The latest findings made by NASA’s Cassini probe might change the way scientists see Solar System’s Saturn. Cassini completed two dives in the unexplored area between the Saturn’s rings, and scientists were shocked to see there is nothing there, not even space dust.

Scientists revealed that apparently there is no matter between the famous rings of Saturn. Rings are made up of ice and space debris that are always moving in a quick way. These findings are based on data Cassini collected during its first dive through the region on April 26.

Cassini, Saturn
Cassini has not even found dust between Saturn’s rings. Image credit: NASA.

“The region between the rings and Saturn is ‘the big empty,’ apparently,” said Cassini Project Manager Earl Maize of NASA’s Jet Propulsion Laboratory in Pasadena, California. “Cassini will stay the course, while the scientists work on the mystery of why the dust level is much lower than expected.”

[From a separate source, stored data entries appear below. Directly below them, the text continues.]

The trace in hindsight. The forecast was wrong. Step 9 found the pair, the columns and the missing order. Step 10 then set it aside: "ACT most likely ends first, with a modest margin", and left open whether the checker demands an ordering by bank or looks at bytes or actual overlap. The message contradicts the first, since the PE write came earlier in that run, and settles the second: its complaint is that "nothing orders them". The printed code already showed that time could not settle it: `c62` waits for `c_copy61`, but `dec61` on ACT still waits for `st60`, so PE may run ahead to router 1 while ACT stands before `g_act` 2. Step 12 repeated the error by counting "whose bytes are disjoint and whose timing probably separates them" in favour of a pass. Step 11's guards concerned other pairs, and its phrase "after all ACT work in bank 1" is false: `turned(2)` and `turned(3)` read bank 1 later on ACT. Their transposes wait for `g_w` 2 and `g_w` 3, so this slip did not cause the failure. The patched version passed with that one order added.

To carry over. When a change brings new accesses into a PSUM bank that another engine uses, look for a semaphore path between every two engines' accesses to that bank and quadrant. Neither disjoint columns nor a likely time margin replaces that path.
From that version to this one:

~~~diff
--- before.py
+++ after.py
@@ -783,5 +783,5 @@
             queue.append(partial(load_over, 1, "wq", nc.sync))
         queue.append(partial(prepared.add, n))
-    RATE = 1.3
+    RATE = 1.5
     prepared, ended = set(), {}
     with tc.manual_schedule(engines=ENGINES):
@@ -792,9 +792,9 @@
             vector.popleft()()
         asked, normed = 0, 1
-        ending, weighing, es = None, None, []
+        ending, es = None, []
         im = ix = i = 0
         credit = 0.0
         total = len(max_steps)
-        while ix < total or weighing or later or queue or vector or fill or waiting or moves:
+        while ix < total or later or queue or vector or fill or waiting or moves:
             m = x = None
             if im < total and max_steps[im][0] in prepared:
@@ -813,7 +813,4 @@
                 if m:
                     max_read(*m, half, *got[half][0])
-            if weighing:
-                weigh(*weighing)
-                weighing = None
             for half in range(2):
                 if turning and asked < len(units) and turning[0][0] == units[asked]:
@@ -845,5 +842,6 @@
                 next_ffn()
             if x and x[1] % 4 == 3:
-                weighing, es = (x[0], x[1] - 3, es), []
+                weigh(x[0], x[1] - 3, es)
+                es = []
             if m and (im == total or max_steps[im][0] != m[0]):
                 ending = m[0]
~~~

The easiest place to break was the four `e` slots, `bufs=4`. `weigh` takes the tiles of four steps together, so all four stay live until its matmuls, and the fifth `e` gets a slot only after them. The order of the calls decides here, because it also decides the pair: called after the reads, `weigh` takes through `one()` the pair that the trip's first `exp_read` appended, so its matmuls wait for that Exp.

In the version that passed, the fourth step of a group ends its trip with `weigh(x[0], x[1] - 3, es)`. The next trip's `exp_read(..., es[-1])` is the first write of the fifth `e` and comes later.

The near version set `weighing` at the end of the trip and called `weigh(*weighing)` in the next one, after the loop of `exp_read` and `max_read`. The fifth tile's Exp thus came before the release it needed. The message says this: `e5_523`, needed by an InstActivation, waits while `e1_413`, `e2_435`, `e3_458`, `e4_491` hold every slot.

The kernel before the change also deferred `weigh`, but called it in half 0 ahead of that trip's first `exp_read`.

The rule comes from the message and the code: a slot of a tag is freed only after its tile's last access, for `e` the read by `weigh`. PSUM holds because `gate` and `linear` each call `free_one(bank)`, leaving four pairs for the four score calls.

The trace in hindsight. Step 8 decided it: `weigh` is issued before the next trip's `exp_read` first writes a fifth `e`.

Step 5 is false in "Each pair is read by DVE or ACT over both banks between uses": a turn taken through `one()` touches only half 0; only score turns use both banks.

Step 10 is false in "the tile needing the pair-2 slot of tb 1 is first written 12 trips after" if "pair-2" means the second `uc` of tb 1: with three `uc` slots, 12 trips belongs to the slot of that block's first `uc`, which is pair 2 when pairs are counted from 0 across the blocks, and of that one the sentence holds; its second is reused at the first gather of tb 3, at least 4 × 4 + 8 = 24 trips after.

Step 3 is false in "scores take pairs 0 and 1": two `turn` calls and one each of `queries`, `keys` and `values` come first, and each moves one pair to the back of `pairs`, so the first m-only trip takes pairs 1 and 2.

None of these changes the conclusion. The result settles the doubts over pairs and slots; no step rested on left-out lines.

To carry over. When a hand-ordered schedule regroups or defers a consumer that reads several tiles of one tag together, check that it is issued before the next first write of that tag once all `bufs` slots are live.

A 20-year joint mission ends with an astonishing discovery

The Cassini project was launched in 1997 as a joint mission between NASA, the Italian Space Agency, and the European Space Agency. It got to Saturn -the second largest planet in the Solar System- in 2004. It will complete 22 dives between the rings and the planet before making its final travel into the planet this September when the 20-year mission is set to end.

However, the new data collected by Cassini have puzzled scientists. They discovered that there is absolutely nothing in the area between the Saturn’s rings. Scientists had expected to find at least some small amounts of dust or another type of matter there between the gaps.

Saturn
A false-color view of Saturn’s clouds. Image credit: NASA

Had the environment been dustier in the gaps, the spacecraft’s saucer-shaped primary antenna would have been needed as a shield in future dives. However, since that is not the case, there is no need for Plan B to continue the investigations.

Thanks to images from Cassini, scientists estimated that there would not be large particles in the 1,200-mile-wide (2,000-kilometer-wide) region between Saturn and its rings that could pose a threat to the spacecraft and the mission. However, since no spacecraft has ever been there before, engineers made an antenna that would protect the Cassini probe from oncoming ring particles.

The lack of matter is disorienting for scientists

When they converted the RPWS data in an audible format, researchers expected to hear the dust particles hitting the instrument’s antennas. However, those expected pops and crack sounds never came on the Cassini’s data evaluated on April 26.

“It was a bit disorienting — we weren’t hearing what we expected to hear,” said William Kurth, RPWS team lead at the University of Iowa, Iowa City. “I’ve listened to our data from the first dive several times and I can probably count on my hands the number of dust particle impacts I hear.”

According to the team of analysts, the particles with which Cassini made some few encounters as it crossed the gap are not larger than those particles in smoke, about 1 micron.

The next dive for Cassini was on May 2 at 12:38 p.m. During this opportunity Cassini rotated faster than scientists have ever allowed it. They did this to calibrate the magnetometer.

Life in Saturn could be confirmed thanks to Cassini

The Cassini spacecraft went into the Enceladus’s ice-covered ocean. Enceladus is Saturn’s sixth largest moon. It is about 303 miles wide. It is almost entirely frozen, and it is 800 million miles away from Earth. Thanks to the data, scientists noticed the presence of hydrogen gas there. They said that this gas could only come from the hydrothermal reactions between sweltering rocks and water in the ocean that is beneath the ice. Scientists say, due to the characteristics of this oceans, that some delicate species might live there in deep waters.

This could lead to think that Saturn is not as evolved as Earth since its Enceladus’ Ocean might hold now the similar single-celled organisms that began life on Earth. They haven’t confirmed life in Saturn; however, the conditions would allow this type of life.

enceladus
A shot of Saturn’s moon Enceladus. Image credit: NASA.

These type of organisms are still found in the depths of Earth’s oceans. They use hydrogen and CO2 to survive through a process called “methanogenesis.” At least on Earth, life can only be possible if there is water, carbon, hydrogen, oxygen, sulfur, nitrogen and phosphorus.

The only thing left to be found in Saturn is sulfur and phosphorus. Nonetheless, scientists have good vibes about this, since the rocky cores of Saturn’s moons seem to be similar to the meteorites where these two elements are found. The data collected in Enceladus is the first evidence of a food source from another place in the space.

“What is intriguing about the data at Enceladus, with the hydrogen detection, is that we are now able to determine how much energy would be available from the methanogenesis reaction at Enceladus,” said Chris Glein, Cassini INMS team associate at SwRI during the press conference. “We have made the first calorie count in an alien ocean.”